*** Entries provided ***
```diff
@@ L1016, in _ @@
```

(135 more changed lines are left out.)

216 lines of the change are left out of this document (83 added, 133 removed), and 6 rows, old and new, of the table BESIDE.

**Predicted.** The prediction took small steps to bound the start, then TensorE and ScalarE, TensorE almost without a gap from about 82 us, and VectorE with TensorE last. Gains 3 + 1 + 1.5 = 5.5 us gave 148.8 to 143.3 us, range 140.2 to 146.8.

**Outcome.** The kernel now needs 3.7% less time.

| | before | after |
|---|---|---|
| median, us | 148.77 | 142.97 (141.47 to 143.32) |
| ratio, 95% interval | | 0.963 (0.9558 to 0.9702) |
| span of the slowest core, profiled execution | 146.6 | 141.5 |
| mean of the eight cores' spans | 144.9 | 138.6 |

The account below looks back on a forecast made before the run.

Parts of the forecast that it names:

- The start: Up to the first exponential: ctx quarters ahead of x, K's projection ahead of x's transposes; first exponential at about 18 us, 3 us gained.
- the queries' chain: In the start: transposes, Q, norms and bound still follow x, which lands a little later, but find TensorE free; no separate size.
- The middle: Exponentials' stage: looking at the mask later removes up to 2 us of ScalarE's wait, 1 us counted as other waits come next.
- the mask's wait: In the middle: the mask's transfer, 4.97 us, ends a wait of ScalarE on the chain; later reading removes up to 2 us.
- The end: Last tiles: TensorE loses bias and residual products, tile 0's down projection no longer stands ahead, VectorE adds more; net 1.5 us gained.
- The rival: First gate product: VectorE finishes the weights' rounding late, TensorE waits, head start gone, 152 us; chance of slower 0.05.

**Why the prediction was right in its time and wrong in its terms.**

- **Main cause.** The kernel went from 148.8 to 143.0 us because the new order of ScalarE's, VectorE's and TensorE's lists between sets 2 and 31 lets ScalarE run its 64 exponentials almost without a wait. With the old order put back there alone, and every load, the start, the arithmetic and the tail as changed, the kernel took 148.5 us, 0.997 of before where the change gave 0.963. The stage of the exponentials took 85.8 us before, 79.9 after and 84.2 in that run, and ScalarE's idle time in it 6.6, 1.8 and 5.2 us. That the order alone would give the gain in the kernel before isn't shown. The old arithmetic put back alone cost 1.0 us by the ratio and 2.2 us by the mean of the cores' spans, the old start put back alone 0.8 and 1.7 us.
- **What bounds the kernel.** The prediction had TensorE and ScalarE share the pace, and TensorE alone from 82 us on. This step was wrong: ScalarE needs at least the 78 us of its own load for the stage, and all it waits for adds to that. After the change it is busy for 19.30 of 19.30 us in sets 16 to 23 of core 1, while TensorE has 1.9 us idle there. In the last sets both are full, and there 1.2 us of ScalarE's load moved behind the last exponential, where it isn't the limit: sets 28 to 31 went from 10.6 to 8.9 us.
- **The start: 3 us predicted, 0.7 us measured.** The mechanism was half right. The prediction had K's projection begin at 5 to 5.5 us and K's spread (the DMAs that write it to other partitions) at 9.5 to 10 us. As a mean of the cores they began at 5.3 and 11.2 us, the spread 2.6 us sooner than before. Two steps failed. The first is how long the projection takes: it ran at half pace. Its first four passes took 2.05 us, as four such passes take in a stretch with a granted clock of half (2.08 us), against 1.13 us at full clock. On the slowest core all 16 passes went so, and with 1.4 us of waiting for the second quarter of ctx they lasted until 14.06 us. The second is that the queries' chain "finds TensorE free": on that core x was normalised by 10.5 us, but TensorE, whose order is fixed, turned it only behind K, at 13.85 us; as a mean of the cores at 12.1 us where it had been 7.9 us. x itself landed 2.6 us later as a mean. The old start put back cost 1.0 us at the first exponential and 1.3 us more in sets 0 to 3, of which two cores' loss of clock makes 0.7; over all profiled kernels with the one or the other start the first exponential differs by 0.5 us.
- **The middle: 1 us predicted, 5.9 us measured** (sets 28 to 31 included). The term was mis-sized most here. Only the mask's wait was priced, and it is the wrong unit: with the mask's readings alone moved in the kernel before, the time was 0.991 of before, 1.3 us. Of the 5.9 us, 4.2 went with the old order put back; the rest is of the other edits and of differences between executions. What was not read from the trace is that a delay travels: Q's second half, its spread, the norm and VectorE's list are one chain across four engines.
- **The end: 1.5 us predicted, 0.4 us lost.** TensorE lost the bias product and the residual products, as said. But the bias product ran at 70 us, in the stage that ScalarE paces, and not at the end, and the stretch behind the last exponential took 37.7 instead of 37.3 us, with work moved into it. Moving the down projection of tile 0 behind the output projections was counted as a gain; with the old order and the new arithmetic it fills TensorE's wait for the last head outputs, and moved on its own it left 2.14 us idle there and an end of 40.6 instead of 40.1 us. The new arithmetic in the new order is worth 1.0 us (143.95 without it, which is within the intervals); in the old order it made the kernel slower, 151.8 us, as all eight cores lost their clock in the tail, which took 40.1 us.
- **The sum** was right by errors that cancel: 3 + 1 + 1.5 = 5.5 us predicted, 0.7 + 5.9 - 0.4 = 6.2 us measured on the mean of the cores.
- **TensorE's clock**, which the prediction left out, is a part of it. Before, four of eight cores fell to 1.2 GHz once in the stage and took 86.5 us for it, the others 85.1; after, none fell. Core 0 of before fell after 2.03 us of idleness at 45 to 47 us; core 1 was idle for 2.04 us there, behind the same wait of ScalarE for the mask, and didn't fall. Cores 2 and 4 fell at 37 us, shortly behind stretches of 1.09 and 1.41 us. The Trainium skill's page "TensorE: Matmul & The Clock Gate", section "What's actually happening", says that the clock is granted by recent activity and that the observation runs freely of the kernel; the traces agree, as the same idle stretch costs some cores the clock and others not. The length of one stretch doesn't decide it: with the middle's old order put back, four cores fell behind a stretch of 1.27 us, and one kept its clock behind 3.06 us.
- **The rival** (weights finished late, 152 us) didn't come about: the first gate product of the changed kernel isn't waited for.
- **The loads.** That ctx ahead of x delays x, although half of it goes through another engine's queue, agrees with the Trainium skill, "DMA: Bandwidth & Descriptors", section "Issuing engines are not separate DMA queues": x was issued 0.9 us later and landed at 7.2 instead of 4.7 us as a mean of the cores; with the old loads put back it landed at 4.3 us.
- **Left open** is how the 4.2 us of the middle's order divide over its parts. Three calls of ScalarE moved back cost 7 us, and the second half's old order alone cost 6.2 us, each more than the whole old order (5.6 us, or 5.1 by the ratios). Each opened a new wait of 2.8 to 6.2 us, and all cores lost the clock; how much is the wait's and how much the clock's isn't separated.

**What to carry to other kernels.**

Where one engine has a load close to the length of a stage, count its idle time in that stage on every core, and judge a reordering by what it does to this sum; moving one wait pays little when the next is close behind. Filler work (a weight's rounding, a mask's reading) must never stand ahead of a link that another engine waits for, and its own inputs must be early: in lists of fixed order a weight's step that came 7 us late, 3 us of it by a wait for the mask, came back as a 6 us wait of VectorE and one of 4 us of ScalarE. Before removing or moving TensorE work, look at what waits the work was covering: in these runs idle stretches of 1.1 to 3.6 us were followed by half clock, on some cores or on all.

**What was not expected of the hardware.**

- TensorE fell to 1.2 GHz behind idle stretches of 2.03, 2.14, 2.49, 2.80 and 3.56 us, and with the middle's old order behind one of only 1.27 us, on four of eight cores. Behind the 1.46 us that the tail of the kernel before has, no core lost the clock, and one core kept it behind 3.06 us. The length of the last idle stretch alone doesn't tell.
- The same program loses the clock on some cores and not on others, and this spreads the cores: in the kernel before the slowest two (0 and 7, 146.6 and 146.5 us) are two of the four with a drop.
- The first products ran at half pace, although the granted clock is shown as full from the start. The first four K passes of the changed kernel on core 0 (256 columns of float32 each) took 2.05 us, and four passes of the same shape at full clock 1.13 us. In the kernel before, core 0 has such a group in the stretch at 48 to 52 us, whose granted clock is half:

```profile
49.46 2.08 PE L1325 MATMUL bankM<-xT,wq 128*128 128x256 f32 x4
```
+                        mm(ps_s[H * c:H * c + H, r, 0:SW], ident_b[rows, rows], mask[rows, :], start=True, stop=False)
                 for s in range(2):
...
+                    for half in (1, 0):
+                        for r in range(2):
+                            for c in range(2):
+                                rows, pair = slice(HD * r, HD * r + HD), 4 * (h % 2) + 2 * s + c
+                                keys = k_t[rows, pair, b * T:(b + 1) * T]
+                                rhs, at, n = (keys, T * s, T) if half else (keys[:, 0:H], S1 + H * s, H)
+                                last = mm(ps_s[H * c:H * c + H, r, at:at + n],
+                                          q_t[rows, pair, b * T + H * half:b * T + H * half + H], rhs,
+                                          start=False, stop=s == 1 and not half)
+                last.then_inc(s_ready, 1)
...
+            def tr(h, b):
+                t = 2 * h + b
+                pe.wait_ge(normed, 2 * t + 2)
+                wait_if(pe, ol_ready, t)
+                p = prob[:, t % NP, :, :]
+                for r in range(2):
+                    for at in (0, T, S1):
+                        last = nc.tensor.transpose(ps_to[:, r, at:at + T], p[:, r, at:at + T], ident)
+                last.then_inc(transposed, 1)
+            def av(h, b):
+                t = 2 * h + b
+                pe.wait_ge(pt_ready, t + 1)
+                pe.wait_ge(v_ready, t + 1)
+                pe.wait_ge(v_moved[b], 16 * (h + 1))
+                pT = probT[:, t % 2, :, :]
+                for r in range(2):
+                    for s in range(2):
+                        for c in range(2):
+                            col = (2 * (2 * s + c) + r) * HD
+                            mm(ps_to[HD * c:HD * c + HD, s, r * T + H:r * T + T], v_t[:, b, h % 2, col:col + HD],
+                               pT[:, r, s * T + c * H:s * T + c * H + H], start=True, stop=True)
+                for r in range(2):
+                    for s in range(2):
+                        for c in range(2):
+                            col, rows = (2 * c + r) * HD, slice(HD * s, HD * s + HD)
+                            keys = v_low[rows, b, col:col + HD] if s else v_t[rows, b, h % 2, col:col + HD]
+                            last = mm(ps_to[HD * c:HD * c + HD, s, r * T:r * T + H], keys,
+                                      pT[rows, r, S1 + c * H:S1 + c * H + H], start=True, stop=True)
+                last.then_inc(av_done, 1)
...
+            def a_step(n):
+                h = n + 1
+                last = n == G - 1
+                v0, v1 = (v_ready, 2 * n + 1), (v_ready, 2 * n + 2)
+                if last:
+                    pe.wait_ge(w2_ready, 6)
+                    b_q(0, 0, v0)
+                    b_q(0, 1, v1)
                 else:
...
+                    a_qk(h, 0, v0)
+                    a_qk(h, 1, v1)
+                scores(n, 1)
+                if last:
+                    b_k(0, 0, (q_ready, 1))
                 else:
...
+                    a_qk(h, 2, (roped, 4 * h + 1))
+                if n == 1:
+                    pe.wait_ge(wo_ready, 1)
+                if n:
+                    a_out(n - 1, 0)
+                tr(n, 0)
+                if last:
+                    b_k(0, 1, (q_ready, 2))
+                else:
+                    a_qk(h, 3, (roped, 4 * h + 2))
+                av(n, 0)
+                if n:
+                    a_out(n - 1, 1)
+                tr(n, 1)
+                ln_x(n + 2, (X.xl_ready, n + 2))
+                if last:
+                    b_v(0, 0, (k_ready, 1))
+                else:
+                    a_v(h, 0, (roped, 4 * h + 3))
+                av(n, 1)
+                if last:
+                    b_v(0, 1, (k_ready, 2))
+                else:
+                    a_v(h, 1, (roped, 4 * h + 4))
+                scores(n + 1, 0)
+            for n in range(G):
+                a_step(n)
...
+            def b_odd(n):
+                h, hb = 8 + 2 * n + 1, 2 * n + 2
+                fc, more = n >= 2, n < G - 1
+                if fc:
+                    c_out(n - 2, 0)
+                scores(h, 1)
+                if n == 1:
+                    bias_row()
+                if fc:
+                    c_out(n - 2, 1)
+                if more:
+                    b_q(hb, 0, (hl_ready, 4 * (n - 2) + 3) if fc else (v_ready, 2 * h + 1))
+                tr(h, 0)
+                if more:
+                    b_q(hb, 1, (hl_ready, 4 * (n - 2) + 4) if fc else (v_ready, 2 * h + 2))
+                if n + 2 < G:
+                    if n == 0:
***
*Task instructions*. Give back exactly the lines above starting at the line where "- TensorE fell" appears and ending at the line where "- The same program" appears, both included, with no other lines.

*Result for this exercise*.
- TensorE fell to 1.2 GHz behind idle stretches of 2.03, 2.14, 2.49, 2.80 and 3.56 us, and with the middle's old order behind one of only 1.27 us, on four of eight cores. Behind the 1.46 us that the tail of the kernel before has, no core lost the clock, and one core kept it behind 3.06 us. The length of the last idle stretch alone doesn't tell.
- The same program loses the clock on some cores and not on others, and this spreads the cores: in the kernel before the slowest two (0 and 7, 146.6 and 146.5 us) are two of the four with a drop.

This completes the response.